Arrests were made over the last week in the US, China, India and Romania, with customers of hacking services also picked up in the US, making a total of eleven arrests all told.

The target of the corresponding leap was a cluster of websites offering bespoke hacking services, mainly breaking into email and social networking sites for a variable fee. It’s not clear whether there was any connection between the sites or their operators, other than their public business model.

In the US, the FBI filed charges against five people, the main targets being two men from Arkansas idea to be behind the needapassword.com site.

The site is thought to have been involved in breaching over 6,000 email accounts. The men could face up to five-years jail time if found blameworthy.

The additional three defendants are accused of being customers of hacking sites.

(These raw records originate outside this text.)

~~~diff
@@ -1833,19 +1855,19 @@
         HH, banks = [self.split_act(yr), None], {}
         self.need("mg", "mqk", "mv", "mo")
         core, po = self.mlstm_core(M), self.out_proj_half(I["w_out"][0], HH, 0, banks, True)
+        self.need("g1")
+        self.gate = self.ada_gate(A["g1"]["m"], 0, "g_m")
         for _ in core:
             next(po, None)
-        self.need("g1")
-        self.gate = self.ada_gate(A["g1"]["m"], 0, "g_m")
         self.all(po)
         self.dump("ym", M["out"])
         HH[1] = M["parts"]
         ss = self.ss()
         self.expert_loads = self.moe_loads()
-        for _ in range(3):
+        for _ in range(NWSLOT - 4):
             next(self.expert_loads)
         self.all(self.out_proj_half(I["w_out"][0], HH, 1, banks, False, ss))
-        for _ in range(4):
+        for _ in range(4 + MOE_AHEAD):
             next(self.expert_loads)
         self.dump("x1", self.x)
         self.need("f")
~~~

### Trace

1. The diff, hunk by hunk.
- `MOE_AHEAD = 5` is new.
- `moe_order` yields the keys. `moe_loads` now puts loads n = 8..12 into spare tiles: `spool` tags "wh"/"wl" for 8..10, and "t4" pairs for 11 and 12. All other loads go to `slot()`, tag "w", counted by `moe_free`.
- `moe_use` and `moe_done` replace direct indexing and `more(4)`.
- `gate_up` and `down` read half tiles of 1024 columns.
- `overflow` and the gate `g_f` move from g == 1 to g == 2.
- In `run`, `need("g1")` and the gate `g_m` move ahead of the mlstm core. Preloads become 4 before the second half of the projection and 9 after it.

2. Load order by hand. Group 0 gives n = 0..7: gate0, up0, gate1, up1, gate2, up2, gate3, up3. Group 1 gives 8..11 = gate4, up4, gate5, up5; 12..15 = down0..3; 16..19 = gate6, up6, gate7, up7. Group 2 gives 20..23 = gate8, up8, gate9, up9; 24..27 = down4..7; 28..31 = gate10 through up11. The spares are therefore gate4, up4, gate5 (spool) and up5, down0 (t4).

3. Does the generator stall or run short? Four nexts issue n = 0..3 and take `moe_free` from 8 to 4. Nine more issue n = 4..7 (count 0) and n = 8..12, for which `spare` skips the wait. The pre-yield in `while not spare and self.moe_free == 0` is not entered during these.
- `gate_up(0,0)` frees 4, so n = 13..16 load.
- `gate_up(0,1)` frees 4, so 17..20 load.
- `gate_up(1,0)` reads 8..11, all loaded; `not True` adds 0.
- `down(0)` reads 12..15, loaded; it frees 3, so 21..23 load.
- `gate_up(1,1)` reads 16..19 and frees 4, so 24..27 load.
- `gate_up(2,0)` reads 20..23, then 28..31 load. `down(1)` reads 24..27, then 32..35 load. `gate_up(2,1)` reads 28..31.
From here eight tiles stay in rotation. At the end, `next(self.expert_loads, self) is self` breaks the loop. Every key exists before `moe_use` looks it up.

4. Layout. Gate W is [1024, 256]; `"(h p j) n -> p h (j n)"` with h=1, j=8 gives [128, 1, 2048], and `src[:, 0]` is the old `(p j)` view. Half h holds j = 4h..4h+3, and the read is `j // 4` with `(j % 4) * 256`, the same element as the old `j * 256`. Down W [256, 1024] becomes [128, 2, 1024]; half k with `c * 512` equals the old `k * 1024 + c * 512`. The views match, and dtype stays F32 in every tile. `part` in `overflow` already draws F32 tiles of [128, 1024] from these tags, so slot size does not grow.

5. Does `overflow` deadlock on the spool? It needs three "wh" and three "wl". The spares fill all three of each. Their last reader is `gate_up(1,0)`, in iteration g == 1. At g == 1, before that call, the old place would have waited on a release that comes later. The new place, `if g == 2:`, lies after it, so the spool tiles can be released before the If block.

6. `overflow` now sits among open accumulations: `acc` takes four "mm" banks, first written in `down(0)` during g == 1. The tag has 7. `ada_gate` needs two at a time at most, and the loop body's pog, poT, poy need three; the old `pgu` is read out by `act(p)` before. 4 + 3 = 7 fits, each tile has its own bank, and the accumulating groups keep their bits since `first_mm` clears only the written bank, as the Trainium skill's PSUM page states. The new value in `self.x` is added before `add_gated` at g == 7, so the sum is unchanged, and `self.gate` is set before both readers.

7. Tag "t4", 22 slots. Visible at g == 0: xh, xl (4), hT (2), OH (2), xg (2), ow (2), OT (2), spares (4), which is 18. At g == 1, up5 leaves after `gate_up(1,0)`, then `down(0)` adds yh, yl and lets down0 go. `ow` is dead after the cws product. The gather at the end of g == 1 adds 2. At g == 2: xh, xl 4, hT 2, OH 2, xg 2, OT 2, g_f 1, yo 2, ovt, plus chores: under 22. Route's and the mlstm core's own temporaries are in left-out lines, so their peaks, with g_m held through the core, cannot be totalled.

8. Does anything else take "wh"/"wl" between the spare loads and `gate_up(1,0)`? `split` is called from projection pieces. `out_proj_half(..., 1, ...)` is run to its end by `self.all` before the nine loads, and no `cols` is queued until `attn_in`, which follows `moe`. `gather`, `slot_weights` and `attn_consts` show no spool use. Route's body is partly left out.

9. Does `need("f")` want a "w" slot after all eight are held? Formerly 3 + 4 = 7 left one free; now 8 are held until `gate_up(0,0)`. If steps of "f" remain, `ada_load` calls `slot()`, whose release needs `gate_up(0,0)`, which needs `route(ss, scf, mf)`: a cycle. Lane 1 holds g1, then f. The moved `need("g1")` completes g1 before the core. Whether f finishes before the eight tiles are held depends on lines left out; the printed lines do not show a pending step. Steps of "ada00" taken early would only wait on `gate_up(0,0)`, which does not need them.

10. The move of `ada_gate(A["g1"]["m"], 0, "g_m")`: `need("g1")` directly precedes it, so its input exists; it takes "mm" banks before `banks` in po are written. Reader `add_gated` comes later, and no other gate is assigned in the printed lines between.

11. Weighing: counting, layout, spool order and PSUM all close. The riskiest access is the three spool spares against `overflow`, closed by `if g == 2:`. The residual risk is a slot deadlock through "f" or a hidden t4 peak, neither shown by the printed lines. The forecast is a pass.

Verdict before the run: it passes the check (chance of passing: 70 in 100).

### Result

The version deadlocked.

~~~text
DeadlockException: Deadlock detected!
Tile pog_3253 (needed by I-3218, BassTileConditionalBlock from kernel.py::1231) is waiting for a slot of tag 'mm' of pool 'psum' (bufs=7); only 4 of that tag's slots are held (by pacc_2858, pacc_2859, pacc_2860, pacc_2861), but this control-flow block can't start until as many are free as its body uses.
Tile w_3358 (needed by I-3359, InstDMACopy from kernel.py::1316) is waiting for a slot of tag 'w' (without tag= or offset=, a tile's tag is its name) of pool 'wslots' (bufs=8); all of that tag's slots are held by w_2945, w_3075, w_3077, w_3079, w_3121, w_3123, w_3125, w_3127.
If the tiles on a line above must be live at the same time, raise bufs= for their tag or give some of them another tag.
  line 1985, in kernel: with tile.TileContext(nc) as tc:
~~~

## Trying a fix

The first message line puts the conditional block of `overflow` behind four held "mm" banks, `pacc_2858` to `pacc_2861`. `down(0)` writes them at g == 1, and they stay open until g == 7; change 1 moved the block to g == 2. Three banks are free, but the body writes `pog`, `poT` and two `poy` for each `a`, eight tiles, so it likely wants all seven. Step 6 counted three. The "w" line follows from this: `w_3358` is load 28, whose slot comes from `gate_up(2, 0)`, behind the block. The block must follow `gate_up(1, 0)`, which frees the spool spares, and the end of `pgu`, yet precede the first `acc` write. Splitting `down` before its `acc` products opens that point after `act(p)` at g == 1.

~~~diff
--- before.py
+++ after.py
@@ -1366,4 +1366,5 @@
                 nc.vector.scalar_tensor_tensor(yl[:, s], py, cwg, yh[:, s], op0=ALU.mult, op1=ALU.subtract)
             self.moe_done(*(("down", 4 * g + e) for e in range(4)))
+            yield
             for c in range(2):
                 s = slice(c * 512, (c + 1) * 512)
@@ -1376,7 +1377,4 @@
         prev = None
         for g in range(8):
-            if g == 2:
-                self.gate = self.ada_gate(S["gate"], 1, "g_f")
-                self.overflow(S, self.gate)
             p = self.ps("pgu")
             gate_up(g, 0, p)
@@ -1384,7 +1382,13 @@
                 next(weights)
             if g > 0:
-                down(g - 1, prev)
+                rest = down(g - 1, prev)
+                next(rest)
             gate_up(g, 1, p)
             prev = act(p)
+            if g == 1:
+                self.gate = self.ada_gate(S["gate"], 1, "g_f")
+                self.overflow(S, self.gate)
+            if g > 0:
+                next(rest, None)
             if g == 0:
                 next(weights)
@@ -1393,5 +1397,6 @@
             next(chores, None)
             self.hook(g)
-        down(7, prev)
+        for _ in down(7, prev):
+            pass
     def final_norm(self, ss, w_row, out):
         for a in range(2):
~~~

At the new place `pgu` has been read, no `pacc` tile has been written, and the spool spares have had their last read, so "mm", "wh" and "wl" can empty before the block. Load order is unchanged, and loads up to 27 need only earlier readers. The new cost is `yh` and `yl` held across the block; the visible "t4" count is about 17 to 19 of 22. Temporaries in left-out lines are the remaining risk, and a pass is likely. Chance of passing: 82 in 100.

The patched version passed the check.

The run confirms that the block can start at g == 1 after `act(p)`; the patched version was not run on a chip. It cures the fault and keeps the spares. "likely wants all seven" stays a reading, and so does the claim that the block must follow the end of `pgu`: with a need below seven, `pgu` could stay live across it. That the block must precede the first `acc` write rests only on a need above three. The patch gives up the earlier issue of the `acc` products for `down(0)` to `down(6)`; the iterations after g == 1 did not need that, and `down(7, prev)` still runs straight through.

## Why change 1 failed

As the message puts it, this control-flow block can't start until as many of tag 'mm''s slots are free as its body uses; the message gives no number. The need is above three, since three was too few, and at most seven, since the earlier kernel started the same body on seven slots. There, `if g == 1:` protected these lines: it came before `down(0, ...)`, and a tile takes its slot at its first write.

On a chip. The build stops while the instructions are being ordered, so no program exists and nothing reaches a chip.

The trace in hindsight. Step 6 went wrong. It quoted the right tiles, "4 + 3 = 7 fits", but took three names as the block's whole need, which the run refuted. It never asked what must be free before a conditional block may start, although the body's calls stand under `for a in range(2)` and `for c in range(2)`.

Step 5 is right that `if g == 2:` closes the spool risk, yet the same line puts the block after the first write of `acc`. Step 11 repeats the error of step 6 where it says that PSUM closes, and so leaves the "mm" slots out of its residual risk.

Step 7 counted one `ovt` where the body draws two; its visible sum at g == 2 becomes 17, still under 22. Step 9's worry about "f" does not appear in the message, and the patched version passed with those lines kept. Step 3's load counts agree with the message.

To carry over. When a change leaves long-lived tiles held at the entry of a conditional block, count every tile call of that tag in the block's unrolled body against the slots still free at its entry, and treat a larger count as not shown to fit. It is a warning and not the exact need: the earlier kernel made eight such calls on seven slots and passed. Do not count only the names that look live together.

Two paid just over $1,000, while the third, from California, is alleged to have handed over more than $20,000 to a Chinese hacking site.

The Feds did not disclose whether this was the same site operated by Ying “Brent” Liu, who was picked up by Beijing police in link with another email hacking website, hiretohack.net, linked to around 300 account compromises. Local reports claim Liu “confessed all through examination”.

In the intervening time in India another man was under arrest, described by local law enforcement reports as only “a Pune based private person” but named by the FBI as Amit Tiwari and linked to two websites connected to over 900 email account breaches.

Lastly, Romanian police have picked up and charged four people regarding six unlike websites which may have been behind around 1,600 further account break-ins.

All in all it seems like a pretty successful operation, made all the more impressive by the complexities of international cybercrime law and the difficulties involved in coordinating action connecting several law enforcement agencies, all operating under different legal codes.

Cybercrime and law blogger Gary Warner called the cooperative effort “unparalleled” and a “great sign” of tough times to come for cybercrooks.

As well as given that details and screenshots of many of the sites involved, Warner also speculates that the Romanian haul may include the notorious celebrity-hacker known as Guccifer, before now thought to have been picked up last week.

Cybercrime is a worldwide problem and requires worldwide measures to combat it. As we’ve seen several times recently, the cyber cops of the world seem to be doing an ever superior job of working together, pooling information and assets and coordinating cases across borders to good result.

Hand and computer. Image courtesy of ShutterstockWe’re also seeing ever more action on the legal side of things, with countries from Pakistan to Nigeria effective on or finishing new laws to deal with cybercrime.

If President Goodluck Jonathan gets his way, the Nigerian proposal may even include the death sentence for cases involving dangerous transportation or loss of life, according to local information.

It’s significant for those drafting and favorable these laws to take into account the global nature of cybercrime, and make sure their local laws enable teamwork and collaboration with legal systems and enforcement agencies around the world.

So, it might be best to steer clear of punishments some might think a little great.

On a brighter note, if the trends demonstrated in the hackers-for-hire case continue, we could one day end up with a properly organized set of laws covering digital crimes all over the world, and a set of enforcement agencies to back them up, all working in unity.